ただし、上限額は、1人につき25,000円となります。
申込方法【必要書類:保険証、印鑑】
受診申請書に受診予定医療機関名、受診予定日等を記入し国保年金係(3番窓口)へ提出します。
後日、申請内容を審査し、助成券を交付します。
※申請書は、人間ドックを受診する2週間以上前に必ず提出して下さい。
人間ドック受診申請書(pdf 4kb)助成方法
指定健診機関で受診する場合
助成券を提出することで、あらかじめ、健診費用から助成金額分を差し引いた金額での支払いとなります。
指定健診機関
指定健診機関 | 所在地 | 電話番号 |
下田メディカルセンター | 下田市六丁目4番10号 | 0558-25-2525 |
しらはまクリニック | 下田市白浜1528番地の2 | 0558-27-3700 |
伊豆今井浜病院 | 賀茂郡河津町見高178番地 | 0558-34-1123 |
指定健診機関以外(静岡県内に限る)で受診する場合
人間ドック受診後、40日以内に、国保年金係(3番窓口)に助成金支給申請書を提出して下さい。
【必要書類:助成券、健診結果、質問票、領収書、印鑑、振込先のわかるもの】
上記の書類を提出後、申請内容を審査し、助成金を支給します。
下田市人間ドック健診項目
受診前に下記の健診項目が受診可能かどうか、病院に確認をお願いいたします。
実際に受診した健診項目の内容が不十分な場合、助成対象外となります。
分 類 | 項 目 |
一般計測
診察・問診 | 問診、聴診、視診、触診、身長、体重、肥満度、BMI、腹囲 |
呼吸器検査 | 胸部X線(2方向(デジタル画像も可))
肺機能検査(努力性肺活量・1秒量) |
消化器検査 | 食道・胃・十二指腸エックス線(上部消化管造影)又は上部内視鏡検査
エックス線検査については、4ツ切等8枚以上(分割含む)(発泡剤、鎮痙剤、下剤は任意)
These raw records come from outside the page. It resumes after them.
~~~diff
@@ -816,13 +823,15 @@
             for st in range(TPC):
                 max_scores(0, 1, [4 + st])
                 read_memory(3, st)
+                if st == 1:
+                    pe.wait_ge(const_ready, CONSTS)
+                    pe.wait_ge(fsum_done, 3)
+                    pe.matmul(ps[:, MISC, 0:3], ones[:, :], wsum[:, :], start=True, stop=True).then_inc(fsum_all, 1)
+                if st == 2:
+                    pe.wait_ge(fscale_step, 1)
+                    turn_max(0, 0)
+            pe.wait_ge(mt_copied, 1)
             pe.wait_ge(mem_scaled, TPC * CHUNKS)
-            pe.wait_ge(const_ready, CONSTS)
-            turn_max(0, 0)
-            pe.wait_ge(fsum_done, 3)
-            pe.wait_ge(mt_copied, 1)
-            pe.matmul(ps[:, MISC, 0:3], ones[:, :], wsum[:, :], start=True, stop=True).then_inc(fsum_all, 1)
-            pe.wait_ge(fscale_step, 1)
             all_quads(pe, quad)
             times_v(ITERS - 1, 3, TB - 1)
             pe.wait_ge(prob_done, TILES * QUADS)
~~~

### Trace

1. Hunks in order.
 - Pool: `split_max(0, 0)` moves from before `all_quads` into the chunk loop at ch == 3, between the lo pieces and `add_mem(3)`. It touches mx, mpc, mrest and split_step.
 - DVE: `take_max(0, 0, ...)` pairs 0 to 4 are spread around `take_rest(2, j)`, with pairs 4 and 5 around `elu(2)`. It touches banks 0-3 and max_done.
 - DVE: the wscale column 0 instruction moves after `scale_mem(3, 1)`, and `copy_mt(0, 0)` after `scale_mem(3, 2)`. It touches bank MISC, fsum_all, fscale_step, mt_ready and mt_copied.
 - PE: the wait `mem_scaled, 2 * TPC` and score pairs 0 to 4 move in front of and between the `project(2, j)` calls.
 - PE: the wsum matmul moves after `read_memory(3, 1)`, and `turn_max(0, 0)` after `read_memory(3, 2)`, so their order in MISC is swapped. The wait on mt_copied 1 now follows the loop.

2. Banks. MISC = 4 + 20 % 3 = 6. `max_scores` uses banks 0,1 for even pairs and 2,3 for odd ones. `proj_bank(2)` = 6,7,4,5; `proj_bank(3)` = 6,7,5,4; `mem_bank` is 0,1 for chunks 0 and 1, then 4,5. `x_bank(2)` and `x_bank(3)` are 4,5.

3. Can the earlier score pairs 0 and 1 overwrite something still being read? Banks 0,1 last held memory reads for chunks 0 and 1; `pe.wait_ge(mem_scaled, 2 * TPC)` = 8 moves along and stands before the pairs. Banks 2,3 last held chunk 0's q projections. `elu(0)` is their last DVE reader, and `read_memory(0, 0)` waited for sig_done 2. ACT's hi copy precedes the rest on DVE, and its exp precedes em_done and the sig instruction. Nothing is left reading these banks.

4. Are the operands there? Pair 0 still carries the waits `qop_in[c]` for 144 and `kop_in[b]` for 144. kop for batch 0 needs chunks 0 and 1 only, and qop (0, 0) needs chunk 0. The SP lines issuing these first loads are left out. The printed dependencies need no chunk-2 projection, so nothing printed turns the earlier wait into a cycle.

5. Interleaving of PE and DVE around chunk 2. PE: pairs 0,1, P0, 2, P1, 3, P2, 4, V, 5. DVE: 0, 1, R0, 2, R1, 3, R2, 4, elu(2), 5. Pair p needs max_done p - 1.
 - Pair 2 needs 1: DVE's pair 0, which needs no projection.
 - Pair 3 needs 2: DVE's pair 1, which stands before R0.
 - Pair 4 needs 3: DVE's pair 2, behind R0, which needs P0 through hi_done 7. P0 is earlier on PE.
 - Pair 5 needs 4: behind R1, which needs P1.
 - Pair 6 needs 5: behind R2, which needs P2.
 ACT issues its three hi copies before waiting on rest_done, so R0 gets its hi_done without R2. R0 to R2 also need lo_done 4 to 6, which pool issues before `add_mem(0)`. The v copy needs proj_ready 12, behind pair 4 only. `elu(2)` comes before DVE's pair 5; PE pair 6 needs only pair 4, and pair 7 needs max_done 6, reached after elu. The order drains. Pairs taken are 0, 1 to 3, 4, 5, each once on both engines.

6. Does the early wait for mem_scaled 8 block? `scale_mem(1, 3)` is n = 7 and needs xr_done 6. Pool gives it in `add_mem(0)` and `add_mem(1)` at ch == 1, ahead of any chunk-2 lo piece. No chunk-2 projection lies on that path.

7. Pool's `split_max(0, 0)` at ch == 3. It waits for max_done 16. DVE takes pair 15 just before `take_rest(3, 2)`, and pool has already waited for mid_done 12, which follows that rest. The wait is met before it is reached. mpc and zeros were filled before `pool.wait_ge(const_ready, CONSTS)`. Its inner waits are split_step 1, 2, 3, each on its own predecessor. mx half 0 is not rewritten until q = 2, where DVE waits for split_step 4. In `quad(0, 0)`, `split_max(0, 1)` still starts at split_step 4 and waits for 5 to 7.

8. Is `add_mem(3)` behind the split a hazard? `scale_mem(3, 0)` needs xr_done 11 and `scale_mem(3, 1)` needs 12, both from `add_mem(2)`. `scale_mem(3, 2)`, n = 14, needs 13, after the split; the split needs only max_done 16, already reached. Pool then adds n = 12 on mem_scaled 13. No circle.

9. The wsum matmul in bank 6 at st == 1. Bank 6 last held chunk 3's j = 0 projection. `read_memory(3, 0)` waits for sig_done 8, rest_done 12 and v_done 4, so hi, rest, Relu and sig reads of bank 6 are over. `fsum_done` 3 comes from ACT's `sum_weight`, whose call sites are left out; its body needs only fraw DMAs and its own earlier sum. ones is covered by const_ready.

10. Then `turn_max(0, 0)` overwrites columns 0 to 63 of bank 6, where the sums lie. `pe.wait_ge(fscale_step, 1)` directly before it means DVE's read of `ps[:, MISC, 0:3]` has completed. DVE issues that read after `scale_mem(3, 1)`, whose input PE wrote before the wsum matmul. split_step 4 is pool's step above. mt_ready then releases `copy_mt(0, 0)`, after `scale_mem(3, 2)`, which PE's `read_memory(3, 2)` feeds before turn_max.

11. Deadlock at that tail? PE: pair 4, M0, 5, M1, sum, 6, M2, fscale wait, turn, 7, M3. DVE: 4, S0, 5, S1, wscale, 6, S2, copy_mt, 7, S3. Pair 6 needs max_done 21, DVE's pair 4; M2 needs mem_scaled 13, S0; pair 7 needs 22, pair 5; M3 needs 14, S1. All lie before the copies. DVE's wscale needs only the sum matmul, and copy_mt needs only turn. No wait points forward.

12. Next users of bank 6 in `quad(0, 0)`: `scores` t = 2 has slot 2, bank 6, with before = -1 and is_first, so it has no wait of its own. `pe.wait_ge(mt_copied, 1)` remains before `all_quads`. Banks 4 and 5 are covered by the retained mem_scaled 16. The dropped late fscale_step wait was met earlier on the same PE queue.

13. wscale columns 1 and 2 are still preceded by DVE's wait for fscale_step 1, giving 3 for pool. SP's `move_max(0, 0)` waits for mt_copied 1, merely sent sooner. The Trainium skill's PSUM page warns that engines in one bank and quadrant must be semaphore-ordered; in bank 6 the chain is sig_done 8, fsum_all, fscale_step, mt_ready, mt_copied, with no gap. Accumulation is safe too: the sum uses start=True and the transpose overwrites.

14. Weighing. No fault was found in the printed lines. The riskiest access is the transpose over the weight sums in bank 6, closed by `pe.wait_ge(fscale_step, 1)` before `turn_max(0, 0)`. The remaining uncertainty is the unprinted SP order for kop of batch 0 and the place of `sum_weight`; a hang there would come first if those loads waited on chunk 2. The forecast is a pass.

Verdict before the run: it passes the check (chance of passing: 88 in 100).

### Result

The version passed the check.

ただし、鎮痙剤は、受診者の体調、既往等により省略することができる。
便潜血2日法 |
糖尿病検査 | 空腹時血糖(10時間以上)または随時血糖、尿糖、HbA1c、PH、比重 |
循環器検査 | 心電図(安静時、12誘導)、血圧(原則2回測定した平均値)
中性脂肪、HDL-C、LDL-C
腹部超音波検査(胆のう、肝臓、膵臓、腎臓、腹部エコー) |
眼科的検査 | 視力検査、眼底検査 |
聴力検査 | 簡易聴力検査(1000Hz、4000Hz) |
貧血系検査 | 赤血球数、白血球数、血色素数、血小板数、ヘマトクリット |
腎機能検査 | 血清クレアチニン、尿酸、尿蛋白、尿潜血、尿素窒素、尿沈査
ただし、尿蛋白及び潜血陰性の場合は省略することができる。 |
肝炎ウイルス | HBs抗原、HCV抗体(必要に応じNAT定性によるHCV-RNA) |
肝・胆・すい臓
機能検査 | 総蛋白、アルブミン、γ-GT(γ-GTP)、総ビリルビン
AST(GOT)、ALT(GPT) |
感染症、その他 | 梅毒検査(RPR、TPHA等) (初回のみ実施)
血液型検査(ABO式及びRh式)(初回のみ実施)
ALP、CRP |
※特定健診の健診項目を含むものとします。
※内視鏡検査を受診した際、生検、病理検査等を施術した場合の費用は保険診療扱いとします。
※胸部エックス線及び上部消化管エックス線撮影は、フィルムに代えて電子媒体(いわゆるデジタル撮影)とすることができます。
※食道・胃・十二指腸エックス線検査を上部内視鏡検査に変更した場合、検査機関により、検査料金が追加になることがあります。
詳しくは、受診される検査機関に直接お問合せください。